Injury or disease of the mammalian retinal often leads to lost sight that cannot be repaired. In stark contrast, zebrafish respond to retinal damage by mounting a robust regenerative response that culminates in restored vision. We hypothesize that the mechanisms underlying zebrafish retina regeneration can be used to suggest novel strategies for repairing the damaged or diseased mammalian retina. Zebrafish offer an ideal system for studying retina regeneration, not only because they mount a robust regenerative response following retinal injury, but also because their genome has been sequenced and they are amenable to molecular and genetic approaches.
Our lab recently showed that Muller Glia in the zebrafish retina are able to dedifferentiate into multipotent retinal progenitors that can regenerate all major retinal cell types following injury.
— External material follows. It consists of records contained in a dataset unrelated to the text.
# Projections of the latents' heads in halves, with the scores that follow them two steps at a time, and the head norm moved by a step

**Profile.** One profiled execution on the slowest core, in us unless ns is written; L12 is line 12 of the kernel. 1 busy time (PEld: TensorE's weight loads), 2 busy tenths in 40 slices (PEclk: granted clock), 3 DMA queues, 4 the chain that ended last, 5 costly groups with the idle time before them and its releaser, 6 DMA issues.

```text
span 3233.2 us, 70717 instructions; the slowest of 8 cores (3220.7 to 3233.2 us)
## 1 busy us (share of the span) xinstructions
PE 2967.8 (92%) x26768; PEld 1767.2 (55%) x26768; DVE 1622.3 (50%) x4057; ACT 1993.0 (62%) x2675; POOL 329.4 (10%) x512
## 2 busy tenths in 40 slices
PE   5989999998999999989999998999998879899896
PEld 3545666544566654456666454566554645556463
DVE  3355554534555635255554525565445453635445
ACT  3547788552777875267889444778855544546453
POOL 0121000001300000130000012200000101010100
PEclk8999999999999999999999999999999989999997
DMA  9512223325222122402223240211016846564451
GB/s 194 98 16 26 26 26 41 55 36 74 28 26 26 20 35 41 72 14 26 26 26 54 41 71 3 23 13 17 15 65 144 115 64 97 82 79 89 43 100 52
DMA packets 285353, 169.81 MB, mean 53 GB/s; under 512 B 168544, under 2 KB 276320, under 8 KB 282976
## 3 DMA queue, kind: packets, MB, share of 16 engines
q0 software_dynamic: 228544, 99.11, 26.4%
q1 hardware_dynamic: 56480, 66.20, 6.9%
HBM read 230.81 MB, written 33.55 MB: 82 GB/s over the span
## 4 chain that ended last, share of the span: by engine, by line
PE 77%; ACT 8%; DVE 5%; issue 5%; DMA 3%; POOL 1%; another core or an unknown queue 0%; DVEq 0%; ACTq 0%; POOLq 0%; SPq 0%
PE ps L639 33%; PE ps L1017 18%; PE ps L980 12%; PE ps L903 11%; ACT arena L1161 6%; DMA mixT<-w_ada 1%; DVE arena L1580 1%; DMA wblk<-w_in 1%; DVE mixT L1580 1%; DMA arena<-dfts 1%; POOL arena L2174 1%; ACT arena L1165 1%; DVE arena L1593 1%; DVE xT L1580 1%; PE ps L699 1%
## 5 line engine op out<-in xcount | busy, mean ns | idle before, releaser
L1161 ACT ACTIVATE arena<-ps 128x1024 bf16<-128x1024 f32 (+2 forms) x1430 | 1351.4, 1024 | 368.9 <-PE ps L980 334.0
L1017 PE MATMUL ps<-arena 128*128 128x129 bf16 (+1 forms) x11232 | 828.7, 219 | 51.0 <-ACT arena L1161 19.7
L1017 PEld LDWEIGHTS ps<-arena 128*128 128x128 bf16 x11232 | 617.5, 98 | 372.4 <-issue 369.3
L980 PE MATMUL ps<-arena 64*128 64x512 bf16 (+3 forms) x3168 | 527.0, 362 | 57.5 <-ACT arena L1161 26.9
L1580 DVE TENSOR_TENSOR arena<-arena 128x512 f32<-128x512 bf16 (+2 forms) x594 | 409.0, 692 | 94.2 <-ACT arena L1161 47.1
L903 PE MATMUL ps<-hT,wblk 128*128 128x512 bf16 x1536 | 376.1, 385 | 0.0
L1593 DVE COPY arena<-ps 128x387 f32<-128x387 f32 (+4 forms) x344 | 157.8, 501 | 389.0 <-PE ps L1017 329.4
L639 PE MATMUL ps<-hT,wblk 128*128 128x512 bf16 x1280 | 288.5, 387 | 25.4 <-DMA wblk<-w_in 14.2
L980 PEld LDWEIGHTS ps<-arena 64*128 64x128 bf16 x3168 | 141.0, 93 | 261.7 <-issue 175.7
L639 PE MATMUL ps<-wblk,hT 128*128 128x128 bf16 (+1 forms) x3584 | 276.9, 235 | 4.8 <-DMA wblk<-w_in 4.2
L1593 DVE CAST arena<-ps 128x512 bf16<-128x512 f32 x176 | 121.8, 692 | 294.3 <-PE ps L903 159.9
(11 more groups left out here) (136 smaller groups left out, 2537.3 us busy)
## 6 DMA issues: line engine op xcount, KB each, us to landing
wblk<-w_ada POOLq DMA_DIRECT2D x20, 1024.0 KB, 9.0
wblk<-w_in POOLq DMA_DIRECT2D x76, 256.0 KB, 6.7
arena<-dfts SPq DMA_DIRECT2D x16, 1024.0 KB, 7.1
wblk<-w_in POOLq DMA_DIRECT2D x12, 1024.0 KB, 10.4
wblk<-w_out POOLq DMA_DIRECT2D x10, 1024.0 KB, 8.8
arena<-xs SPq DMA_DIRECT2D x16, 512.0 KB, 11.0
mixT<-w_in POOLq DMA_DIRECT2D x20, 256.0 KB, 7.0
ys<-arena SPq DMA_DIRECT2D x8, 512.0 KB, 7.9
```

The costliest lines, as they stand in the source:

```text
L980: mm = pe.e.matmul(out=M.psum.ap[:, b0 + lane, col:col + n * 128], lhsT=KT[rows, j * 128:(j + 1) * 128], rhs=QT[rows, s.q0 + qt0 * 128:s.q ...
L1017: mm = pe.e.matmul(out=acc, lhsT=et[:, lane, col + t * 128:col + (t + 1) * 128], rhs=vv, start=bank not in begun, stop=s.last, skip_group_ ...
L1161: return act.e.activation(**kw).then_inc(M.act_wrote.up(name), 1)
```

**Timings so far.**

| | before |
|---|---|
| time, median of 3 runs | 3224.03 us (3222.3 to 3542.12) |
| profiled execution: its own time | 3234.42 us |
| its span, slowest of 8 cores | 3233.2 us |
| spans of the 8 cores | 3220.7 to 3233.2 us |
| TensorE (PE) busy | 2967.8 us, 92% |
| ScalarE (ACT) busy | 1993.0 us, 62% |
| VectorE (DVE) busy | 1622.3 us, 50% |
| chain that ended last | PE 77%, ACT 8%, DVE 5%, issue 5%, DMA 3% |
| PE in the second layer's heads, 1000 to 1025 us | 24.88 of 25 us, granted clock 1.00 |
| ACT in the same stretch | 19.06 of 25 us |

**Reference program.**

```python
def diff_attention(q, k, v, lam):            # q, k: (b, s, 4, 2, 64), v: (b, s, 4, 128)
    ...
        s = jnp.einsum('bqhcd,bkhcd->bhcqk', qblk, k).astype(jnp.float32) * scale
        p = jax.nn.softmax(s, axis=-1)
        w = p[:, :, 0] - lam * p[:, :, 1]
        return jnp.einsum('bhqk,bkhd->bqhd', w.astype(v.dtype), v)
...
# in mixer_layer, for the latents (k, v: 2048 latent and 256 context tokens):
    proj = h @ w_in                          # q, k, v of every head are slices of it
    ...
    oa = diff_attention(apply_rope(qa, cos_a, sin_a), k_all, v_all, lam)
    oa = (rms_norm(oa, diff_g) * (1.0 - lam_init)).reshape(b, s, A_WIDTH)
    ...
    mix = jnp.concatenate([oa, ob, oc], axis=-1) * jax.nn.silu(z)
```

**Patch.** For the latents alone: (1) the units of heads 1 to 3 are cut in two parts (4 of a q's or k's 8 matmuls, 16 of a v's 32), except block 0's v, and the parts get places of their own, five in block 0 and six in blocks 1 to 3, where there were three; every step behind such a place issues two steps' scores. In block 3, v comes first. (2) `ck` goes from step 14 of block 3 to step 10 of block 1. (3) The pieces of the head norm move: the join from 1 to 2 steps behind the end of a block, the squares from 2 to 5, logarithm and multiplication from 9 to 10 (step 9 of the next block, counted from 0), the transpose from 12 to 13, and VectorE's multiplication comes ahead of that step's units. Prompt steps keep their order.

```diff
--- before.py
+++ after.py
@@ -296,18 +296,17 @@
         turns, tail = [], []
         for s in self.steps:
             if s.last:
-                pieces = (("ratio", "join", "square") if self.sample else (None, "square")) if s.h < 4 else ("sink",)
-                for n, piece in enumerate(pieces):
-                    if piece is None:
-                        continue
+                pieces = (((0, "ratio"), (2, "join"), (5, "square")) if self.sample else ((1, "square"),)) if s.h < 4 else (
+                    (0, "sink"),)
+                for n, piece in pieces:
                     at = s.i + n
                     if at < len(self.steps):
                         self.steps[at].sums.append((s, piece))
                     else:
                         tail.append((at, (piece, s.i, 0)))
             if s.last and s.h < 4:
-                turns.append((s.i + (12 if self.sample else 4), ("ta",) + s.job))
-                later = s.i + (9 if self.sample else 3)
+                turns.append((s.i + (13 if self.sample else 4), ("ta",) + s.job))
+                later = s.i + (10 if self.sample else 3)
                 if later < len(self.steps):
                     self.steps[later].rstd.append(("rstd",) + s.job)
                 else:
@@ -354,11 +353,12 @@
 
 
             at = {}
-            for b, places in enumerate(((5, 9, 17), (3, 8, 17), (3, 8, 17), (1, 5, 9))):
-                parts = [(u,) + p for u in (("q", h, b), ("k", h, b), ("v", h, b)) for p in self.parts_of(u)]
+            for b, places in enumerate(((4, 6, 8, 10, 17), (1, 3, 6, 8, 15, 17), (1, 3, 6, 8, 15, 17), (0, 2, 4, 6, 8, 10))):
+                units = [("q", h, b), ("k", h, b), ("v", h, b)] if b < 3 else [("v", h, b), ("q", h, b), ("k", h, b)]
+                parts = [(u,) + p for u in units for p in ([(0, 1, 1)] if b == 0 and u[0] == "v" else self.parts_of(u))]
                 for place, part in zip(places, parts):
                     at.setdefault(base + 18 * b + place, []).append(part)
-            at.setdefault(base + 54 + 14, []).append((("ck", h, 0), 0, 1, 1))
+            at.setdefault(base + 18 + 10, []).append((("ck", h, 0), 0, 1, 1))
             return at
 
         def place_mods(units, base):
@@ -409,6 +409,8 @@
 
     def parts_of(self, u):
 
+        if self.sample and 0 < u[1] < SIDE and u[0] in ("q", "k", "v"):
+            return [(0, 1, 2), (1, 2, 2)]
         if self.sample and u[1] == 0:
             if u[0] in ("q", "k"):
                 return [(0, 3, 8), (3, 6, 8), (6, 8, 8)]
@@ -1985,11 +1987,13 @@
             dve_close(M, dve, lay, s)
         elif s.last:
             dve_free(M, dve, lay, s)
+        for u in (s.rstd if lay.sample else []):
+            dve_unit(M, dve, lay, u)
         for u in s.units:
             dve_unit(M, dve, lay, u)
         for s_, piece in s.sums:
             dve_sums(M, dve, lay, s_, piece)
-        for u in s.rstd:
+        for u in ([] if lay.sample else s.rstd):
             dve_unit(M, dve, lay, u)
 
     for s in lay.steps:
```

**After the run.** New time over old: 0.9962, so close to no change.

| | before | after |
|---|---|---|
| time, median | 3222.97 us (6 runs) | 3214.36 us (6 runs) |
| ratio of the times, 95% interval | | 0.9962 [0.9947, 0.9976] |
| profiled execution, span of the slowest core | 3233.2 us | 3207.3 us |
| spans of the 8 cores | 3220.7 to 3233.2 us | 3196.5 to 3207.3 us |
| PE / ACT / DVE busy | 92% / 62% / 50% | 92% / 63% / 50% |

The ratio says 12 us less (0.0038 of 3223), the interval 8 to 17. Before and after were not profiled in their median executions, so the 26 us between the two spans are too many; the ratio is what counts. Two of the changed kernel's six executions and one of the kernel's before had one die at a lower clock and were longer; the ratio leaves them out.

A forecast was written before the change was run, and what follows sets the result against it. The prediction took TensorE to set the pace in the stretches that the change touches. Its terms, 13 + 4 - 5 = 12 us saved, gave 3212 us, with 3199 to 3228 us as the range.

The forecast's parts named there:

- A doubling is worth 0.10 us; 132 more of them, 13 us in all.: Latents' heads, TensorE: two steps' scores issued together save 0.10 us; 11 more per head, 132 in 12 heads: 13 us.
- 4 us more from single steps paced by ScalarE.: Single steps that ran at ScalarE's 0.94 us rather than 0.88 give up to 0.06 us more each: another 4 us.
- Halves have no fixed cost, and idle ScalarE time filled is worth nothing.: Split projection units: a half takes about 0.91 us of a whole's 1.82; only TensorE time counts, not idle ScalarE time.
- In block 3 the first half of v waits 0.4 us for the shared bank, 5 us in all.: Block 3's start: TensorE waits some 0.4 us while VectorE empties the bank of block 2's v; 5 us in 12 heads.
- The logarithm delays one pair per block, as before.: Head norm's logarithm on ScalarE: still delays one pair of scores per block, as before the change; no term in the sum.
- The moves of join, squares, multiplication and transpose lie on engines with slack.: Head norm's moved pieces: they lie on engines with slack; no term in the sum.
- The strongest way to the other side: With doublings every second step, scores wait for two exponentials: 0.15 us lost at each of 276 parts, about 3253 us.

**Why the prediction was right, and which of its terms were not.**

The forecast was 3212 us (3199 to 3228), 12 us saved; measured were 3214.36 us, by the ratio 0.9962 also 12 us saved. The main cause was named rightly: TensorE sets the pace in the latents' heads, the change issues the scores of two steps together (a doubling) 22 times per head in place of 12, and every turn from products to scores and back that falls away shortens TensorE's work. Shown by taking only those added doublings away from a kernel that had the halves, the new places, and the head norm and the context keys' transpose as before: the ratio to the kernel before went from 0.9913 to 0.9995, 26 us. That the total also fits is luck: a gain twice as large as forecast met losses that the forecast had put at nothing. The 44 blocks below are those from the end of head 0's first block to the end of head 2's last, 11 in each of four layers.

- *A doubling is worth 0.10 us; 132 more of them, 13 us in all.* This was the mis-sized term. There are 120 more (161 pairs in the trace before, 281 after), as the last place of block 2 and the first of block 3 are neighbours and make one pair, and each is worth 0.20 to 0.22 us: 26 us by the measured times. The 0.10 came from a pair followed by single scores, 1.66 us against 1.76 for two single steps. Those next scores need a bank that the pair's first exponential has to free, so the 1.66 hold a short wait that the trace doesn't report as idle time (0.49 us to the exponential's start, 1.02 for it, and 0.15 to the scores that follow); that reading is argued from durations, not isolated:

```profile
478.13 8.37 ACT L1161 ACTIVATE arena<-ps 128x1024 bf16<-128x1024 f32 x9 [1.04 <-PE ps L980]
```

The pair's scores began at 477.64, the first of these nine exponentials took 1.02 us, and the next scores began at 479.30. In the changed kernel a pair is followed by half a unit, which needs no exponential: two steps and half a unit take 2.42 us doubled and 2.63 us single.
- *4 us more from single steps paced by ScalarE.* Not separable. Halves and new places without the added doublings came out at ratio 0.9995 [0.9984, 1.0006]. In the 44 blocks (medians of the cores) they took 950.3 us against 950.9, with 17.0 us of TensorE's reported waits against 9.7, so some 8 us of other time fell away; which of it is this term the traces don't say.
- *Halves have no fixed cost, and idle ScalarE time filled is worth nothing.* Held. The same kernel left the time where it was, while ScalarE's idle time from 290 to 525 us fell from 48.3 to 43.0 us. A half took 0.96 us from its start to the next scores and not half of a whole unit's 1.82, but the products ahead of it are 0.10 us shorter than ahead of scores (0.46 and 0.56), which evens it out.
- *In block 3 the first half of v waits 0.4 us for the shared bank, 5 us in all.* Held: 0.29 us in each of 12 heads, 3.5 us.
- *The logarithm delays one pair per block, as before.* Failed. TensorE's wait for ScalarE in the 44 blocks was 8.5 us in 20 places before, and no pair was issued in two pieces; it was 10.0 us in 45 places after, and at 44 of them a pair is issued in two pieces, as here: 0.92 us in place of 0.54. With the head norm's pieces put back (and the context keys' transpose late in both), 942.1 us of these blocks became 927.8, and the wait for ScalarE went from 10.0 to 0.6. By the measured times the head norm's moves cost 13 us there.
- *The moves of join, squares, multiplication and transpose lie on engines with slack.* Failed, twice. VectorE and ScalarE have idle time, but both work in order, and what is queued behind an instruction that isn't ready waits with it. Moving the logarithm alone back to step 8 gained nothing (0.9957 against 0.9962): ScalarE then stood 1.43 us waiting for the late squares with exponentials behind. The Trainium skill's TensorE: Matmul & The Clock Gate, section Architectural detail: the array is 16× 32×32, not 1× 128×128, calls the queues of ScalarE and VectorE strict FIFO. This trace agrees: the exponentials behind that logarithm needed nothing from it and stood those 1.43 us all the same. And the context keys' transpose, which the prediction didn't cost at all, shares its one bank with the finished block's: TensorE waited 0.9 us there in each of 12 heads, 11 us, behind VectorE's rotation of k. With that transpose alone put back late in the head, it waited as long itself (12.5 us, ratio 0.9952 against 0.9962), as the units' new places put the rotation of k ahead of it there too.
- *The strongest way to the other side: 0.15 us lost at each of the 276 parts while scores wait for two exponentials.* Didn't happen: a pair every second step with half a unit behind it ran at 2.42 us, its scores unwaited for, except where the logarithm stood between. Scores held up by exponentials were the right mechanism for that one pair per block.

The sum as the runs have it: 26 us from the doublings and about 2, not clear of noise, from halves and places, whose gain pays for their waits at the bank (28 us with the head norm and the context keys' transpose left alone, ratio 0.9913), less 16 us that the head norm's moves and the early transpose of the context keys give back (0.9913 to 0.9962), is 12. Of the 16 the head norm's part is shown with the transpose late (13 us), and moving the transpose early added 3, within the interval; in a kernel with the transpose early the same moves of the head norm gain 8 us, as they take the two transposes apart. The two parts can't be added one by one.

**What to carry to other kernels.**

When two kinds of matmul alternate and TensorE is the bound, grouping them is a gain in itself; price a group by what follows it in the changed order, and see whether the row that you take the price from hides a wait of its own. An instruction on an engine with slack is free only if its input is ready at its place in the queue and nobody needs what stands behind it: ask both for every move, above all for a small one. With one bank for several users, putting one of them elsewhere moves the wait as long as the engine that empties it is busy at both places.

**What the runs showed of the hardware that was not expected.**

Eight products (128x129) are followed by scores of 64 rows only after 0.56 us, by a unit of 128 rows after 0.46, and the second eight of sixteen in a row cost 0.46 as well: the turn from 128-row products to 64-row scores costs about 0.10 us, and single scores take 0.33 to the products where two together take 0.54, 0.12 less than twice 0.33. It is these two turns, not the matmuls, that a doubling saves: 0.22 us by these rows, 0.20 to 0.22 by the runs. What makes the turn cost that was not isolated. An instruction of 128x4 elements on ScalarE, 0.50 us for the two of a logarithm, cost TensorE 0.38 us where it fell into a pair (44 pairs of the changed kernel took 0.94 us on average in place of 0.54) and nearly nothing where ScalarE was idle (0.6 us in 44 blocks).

I recently discovered a secreted cytokine related factor that may represent one of the earliest responses of Muller Glia to retinal injury. My preliminary data has shown that this factor is necessary for tuba1a:GFP expression in dedifferentiated Muller Glia and is likely to play a crucial role in Muller Glia dedifferentiation. During the execution of this project I will be applying the techniques of molecular and cellular biology to unravel mechanisms of retina regeneration. The broad and diverse training I will receive during the course of this project should serve me well in my future scientific endeavors.